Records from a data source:
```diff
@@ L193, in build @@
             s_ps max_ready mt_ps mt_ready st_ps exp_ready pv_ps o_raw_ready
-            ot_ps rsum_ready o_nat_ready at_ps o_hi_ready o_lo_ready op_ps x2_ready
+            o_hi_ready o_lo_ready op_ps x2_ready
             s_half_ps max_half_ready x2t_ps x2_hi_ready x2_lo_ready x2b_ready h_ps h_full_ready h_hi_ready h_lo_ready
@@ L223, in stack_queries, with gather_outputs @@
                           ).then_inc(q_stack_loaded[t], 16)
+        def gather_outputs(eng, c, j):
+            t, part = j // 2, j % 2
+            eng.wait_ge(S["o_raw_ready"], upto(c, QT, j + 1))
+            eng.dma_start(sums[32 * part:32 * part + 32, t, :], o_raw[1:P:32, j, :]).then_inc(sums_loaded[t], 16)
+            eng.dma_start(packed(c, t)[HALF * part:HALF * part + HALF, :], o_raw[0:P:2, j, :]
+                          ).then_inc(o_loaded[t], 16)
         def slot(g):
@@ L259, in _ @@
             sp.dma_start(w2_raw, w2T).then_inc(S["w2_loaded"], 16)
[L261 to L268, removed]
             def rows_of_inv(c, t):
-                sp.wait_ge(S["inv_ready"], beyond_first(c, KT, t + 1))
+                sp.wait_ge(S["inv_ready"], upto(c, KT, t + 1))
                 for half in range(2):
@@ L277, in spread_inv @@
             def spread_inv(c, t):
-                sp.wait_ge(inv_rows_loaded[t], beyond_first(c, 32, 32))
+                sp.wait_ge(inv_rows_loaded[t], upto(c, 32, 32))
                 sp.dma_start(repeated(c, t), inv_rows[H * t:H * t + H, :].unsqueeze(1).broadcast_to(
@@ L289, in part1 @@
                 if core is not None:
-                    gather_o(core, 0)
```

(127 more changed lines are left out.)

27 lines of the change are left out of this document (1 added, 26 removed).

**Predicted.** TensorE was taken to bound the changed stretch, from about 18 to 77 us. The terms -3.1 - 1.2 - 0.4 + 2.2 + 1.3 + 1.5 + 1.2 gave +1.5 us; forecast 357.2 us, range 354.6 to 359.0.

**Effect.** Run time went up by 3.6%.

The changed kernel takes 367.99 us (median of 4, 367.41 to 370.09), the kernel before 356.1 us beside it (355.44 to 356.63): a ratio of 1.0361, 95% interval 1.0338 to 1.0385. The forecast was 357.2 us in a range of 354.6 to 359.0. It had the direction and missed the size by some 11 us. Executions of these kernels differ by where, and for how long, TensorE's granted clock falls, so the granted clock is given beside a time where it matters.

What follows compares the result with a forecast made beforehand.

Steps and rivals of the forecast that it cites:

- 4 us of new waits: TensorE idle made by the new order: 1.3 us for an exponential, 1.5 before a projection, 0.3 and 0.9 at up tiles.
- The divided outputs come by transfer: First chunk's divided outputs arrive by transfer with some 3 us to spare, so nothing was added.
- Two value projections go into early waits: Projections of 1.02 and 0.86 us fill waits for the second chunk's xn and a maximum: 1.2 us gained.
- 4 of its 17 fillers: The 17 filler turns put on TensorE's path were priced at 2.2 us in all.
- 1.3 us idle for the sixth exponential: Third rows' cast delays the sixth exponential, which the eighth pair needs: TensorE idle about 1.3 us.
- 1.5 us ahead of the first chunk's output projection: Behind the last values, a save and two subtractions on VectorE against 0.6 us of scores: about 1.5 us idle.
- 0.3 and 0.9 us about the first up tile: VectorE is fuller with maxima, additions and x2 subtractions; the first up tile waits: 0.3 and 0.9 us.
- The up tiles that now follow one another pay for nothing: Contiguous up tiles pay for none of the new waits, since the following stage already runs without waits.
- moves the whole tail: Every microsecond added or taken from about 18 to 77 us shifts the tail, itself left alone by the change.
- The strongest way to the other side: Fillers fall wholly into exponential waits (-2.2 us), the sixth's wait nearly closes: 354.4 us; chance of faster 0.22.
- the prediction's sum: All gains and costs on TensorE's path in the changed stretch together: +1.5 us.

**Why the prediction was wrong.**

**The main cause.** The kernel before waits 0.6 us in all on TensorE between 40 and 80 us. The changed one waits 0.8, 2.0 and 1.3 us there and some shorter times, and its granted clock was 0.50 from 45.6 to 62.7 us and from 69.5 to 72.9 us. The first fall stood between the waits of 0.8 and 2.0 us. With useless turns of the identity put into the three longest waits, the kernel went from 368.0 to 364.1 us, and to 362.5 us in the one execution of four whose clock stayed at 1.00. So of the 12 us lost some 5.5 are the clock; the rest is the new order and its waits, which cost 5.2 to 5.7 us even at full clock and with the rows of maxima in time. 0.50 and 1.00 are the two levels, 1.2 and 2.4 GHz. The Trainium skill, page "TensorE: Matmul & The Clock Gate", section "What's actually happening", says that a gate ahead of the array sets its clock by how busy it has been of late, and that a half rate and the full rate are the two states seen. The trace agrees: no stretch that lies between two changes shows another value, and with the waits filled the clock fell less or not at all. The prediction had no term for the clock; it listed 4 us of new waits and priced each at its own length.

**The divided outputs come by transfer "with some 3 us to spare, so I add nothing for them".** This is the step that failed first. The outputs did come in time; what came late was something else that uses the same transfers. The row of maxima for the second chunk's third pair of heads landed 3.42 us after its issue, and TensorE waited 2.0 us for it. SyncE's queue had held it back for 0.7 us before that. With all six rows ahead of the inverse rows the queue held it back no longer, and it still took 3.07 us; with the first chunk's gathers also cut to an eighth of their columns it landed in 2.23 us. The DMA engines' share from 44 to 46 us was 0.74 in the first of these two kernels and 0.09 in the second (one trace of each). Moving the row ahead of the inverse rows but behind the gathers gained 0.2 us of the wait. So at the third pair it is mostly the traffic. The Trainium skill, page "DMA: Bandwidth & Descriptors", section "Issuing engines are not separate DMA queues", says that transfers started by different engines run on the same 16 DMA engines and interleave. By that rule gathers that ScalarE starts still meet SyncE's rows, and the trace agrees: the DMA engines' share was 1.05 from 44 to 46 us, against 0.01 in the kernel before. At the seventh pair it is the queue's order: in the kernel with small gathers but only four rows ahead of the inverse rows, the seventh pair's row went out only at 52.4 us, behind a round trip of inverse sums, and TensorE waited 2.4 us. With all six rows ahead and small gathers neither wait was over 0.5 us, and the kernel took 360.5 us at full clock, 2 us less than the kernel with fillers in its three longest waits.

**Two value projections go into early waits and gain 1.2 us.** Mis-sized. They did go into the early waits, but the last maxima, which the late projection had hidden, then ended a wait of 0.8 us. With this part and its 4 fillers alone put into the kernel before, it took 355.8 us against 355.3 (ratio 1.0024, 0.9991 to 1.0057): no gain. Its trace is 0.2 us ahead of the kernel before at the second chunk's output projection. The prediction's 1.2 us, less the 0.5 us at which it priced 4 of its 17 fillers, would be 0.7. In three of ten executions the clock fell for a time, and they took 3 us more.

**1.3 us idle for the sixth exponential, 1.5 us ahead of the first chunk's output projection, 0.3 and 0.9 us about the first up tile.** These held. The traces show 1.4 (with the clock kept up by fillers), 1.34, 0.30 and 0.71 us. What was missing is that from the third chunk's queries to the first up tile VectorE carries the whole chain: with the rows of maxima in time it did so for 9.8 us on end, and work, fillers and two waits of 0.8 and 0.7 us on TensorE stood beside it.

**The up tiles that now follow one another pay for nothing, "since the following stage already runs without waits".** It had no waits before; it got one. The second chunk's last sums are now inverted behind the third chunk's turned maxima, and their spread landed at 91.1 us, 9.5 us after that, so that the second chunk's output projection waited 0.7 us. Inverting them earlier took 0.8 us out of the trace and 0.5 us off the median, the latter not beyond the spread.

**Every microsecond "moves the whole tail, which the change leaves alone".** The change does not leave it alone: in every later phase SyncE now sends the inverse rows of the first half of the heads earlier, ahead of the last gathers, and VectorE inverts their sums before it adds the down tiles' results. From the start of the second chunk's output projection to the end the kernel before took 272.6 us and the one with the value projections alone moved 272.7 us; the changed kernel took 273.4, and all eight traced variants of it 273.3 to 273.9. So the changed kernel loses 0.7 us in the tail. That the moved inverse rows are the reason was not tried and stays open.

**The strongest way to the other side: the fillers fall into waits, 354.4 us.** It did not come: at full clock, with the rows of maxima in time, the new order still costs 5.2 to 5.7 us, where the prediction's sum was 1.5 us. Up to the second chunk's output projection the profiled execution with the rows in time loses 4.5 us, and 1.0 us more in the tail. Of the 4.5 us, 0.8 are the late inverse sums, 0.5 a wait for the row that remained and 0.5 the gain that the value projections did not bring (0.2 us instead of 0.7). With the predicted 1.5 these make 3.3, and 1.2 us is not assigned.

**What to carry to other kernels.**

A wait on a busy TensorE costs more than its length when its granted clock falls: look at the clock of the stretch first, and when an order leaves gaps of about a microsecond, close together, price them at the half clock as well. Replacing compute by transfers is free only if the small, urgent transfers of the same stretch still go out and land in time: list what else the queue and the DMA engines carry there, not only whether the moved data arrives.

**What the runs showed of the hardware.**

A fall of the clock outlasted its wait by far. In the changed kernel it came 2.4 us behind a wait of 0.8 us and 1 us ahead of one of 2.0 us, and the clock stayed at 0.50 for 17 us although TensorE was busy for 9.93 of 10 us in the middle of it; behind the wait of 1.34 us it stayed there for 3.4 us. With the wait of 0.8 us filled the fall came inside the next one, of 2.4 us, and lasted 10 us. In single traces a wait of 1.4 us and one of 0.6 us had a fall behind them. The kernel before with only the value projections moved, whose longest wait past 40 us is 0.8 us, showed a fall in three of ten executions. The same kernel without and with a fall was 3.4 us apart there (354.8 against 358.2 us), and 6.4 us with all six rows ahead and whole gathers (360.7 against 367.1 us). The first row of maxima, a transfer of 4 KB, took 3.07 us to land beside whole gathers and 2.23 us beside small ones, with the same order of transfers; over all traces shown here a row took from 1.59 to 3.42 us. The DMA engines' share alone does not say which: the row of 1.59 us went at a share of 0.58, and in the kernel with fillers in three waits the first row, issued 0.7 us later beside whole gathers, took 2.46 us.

BRIEF: Among the lines above, find those carrying the word "path" and copy them out.

FINAL ANSWER:
- 4 of its 17 fillers: The 17 filler turns put on TensorE's path were priced at 2.2 us in all.
- the prediction's sum: All gains and costs on TensorE's path in the changed stretch together: +1.5 us.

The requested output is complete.